I'm new to the Big-O Notation and couldn't find any question that covers my problem of understanding. From my intuition, it is clear that for $n\rightarrow+\infty$, that $n^2+n+a$ "behaves" like $n^2$, so any function that has an upper bound in the form of $n^2+n+a$ also has an upper bound of the form $n^2$, but the $n_0$ and $c$ will be different.
Unfortunately, I fail to proof formally that this is correct.
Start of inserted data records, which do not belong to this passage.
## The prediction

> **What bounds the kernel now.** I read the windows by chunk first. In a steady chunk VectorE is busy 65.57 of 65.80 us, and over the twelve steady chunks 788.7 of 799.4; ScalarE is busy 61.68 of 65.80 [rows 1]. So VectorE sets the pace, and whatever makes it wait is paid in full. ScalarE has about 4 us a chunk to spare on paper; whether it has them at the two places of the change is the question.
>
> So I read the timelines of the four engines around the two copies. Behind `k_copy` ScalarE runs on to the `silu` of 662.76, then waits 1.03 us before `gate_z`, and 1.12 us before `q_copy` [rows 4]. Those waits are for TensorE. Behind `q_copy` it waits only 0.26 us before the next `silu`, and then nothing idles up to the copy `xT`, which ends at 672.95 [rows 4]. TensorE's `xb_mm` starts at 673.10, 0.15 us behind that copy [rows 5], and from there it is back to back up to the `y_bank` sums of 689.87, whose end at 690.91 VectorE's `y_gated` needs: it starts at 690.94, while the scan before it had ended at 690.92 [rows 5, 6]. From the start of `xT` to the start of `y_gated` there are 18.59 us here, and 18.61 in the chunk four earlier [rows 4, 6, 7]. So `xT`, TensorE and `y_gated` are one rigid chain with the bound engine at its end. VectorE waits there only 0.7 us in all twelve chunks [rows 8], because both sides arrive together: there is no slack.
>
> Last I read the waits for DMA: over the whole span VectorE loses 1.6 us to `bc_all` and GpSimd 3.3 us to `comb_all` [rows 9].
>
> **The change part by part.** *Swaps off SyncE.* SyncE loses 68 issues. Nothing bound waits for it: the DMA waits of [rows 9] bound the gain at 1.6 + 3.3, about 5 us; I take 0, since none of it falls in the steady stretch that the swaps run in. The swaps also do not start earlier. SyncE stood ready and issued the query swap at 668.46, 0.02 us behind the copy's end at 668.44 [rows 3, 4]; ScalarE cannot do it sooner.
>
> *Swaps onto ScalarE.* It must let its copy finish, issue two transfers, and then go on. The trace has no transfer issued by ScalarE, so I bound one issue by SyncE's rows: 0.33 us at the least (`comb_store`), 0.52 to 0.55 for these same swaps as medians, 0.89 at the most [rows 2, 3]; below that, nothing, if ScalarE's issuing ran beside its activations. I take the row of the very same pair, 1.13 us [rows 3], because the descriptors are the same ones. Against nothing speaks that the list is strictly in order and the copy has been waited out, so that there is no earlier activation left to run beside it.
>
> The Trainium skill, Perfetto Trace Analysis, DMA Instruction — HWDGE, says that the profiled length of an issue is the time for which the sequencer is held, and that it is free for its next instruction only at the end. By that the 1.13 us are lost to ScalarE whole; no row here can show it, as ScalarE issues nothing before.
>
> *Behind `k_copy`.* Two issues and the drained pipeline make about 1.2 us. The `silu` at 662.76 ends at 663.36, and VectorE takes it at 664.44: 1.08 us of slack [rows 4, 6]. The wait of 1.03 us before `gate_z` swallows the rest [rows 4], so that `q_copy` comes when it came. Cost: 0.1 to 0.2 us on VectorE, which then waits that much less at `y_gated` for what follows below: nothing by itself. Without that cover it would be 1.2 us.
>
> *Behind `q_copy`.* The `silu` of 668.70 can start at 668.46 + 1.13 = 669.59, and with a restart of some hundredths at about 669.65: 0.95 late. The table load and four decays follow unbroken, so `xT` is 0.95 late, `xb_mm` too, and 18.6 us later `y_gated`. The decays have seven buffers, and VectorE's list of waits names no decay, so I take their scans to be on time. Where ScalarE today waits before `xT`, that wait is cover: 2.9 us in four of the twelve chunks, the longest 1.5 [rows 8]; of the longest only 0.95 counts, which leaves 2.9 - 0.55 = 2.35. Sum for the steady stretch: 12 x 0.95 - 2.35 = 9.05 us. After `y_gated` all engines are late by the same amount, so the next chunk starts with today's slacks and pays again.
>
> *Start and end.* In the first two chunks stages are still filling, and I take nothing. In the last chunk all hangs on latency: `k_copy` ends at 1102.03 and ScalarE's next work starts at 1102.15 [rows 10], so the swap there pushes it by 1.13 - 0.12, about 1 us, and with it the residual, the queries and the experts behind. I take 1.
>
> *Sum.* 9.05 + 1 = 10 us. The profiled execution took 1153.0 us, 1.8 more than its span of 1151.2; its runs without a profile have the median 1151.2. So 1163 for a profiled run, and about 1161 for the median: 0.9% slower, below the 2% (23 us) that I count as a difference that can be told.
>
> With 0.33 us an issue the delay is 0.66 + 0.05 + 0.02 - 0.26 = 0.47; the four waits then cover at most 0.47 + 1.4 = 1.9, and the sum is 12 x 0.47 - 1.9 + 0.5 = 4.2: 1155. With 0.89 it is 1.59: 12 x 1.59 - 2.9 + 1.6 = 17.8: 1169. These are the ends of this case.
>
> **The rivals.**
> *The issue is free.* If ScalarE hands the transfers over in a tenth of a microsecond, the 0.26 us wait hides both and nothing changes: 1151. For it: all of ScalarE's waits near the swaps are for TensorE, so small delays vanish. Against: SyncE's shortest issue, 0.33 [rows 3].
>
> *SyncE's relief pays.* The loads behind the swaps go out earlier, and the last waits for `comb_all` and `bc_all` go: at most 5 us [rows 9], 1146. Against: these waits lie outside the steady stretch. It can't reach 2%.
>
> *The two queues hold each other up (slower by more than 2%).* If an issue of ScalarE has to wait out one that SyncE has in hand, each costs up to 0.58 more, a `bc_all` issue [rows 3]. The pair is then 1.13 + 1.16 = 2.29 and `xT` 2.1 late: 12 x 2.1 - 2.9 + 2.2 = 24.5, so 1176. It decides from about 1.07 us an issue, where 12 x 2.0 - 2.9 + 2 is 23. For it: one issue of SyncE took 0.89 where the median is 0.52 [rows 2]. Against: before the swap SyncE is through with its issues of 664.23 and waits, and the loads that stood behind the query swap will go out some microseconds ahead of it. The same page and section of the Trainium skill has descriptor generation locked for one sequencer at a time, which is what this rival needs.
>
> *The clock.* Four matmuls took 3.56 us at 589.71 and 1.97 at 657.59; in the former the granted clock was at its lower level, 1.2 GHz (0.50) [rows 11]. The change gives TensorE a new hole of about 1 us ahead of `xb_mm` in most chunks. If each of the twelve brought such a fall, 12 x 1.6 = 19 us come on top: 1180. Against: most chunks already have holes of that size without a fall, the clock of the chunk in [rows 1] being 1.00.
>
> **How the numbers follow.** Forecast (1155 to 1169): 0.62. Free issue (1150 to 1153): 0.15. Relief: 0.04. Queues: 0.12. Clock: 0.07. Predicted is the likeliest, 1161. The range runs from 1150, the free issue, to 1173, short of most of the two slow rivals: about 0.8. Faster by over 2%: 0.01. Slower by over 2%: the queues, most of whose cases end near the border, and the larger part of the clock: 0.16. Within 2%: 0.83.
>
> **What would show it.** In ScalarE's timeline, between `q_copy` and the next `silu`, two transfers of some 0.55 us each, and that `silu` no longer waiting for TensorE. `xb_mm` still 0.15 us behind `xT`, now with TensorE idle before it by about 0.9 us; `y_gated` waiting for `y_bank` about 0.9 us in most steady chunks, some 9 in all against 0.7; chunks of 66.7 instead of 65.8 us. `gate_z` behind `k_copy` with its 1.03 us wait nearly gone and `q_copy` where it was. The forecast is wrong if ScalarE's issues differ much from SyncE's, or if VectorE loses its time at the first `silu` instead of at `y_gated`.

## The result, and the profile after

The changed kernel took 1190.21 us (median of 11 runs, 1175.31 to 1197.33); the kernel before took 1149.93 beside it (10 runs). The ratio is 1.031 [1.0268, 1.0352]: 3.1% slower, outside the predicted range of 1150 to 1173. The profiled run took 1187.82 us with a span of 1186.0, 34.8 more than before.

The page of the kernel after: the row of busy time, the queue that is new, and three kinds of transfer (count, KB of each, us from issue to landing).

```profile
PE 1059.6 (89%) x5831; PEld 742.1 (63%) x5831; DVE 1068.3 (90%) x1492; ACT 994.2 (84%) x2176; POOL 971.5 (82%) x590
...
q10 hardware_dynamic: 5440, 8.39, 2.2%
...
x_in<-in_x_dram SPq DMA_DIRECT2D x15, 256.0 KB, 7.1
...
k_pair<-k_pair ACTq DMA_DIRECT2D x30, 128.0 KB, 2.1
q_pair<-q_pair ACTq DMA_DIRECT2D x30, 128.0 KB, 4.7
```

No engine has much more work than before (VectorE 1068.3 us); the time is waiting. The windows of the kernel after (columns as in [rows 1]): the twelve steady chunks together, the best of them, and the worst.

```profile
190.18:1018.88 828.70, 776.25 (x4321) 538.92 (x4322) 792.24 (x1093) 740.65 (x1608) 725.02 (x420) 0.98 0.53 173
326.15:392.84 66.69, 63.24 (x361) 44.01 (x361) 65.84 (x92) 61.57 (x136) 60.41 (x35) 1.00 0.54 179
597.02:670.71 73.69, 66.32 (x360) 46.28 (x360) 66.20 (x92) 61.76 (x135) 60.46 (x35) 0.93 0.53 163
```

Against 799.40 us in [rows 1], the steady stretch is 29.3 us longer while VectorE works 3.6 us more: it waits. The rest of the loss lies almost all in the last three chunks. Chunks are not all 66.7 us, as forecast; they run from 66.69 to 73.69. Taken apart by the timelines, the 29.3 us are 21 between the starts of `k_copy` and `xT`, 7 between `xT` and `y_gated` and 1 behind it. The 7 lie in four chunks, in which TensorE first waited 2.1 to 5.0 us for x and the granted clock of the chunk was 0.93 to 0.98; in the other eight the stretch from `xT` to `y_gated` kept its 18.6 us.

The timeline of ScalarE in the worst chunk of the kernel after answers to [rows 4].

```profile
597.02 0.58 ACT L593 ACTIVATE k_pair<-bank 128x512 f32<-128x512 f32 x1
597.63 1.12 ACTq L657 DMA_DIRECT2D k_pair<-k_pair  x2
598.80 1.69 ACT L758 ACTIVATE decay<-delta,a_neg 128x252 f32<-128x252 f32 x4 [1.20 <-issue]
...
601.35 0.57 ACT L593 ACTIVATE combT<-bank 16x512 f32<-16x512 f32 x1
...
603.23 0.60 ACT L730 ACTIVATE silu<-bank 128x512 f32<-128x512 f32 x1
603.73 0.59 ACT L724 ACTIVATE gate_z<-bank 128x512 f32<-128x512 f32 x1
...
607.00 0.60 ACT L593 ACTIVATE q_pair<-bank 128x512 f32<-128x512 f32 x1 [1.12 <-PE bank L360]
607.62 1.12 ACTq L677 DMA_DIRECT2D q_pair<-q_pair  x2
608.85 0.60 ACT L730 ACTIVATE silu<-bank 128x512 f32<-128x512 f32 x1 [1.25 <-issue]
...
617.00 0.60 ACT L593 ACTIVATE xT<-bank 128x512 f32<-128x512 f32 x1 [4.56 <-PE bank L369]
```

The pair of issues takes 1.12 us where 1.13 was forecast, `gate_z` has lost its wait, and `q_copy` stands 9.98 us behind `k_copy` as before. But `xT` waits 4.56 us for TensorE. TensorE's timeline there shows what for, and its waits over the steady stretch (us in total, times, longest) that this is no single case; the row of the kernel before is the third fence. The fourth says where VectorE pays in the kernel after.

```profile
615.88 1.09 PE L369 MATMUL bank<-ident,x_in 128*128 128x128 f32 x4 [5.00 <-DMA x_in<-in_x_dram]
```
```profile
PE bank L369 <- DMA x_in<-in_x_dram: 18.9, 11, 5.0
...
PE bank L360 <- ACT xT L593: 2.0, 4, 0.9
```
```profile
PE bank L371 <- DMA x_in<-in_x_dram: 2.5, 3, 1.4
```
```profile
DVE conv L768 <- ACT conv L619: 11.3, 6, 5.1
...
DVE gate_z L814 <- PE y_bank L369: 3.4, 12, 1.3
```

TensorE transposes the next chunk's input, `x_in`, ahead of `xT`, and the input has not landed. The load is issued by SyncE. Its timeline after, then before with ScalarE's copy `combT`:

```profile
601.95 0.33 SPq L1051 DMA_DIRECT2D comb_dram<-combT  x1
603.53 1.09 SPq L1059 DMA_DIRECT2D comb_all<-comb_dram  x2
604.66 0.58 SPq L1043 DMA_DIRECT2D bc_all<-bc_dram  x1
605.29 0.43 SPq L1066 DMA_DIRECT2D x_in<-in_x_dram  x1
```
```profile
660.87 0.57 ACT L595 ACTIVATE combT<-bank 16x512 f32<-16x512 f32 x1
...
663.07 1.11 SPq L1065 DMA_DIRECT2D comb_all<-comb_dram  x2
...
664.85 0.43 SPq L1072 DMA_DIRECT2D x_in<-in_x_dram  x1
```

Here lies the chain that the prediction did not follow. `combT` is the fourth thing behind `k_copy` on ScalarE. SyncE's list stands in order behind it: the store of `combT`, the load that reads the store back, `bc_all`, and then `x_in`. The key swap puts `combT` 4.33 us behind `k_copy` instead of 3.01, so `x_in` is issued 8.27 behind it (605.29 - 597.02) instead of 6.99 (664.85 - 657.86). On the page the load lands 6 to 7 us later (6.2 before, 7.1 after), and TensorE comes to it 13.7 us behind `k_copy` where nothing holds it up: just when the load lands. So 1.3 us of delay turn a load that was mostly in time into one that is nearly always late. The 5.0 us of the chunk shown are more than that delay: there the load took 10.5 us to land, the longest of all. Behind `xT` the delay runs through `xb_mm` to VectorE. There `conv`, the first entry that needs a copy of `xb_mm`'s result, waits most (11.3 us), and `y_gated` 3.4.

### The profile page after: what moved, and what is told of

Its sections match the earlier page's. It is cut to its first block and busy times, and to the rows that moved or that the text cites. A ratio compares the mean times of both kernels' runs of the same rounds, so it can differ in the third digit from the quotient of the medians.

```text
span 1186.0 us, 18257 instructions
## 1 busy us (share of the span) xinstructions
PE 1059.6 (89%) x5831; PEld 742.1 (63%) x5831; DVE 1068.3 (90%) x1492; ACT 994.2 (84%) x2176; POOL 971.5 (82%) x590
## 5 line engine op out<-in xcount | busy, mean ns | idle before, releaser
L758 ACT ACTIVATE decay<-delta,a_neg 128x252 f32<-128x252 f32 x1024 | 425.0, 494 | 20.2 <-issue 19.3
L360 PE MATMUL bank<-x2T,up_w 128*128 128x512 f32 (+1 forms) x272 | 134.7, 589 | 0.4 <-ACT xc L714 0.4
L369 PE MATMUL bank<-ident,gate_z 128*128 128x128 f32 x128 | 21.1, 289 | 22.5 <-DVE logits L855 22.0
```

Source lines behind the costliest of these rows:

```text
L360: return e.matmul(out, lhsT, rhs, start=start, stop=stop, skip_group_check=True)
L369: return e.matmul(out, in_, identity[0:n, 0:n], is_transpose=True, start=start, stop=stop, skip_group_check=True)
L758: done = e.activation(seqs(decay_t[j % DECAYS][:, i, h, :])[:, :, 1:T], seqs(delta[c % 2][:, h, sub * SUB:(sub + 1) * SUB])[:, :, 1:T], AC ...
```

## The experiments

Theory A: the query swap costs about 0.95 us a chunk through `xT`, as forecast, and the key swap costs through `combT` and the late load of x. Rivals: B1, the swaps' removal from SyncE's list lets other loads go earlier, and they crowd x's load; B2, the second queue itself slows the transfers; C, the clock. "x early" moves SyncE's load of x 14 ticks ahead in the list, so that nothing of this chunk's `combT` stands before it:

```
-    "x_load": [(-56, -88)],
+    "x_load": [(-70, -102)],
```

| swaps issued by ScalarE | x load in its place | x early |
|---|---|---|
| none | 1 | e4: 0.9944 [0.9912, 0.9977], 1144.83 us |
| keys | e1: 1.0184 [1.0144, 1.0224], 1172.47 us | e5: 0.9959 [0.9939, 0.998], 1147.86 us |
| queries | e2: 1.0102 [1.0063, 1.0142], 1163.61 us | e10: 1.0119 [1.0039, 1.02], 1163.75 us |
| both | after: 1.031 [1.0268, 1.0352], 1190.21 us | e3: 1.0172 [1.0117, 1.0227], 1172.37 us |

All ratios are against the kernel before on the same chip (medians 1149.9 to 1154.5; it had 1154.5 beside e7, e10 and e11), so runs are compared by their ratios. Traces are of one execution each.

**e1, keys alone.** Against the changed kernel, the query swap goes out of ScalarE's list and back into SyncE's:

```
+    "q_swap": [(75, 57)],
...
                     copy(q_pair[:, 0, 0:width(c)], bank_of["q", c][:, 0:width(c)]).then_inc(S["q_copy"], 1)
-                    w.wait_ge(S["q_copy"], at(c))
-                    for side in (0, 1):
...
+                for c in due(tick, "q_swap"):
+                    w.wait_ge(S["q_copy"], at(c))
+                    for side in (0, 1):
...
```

If somebody could provide a proof using the Big-O definition, I would be glad.
Let $f(n) \in \mathcal O(n^2 +n+a)$ with $$f(n) \le c_0 (n^2 +n+a)\quad\forall n\ge n_0$$
Now chose $n_1 = \max(a, 2, n_0)$ such that $n_1^2 \ge n_1 +a$. Then $$f(n) \le c_0 (n^2 + n + a) = c_0 n^2 + c_0 (n+a) \le c_0 n^2 + c_0 n^2 = 2c_0 n^2 \quad\forall n \ge n_1$$ Thus $f(n) \in \mathcal O(n^2)$ for constants $n_1$ and $c_1 := 2c_0$.
More generally you can prove that $f\in\mathcal O(g)$ and $g\in \mathcal O(h)$ implies $f\in\mathcal O(h)$ as well as $\mathcal O(g) = \mathcal O(f + g)$.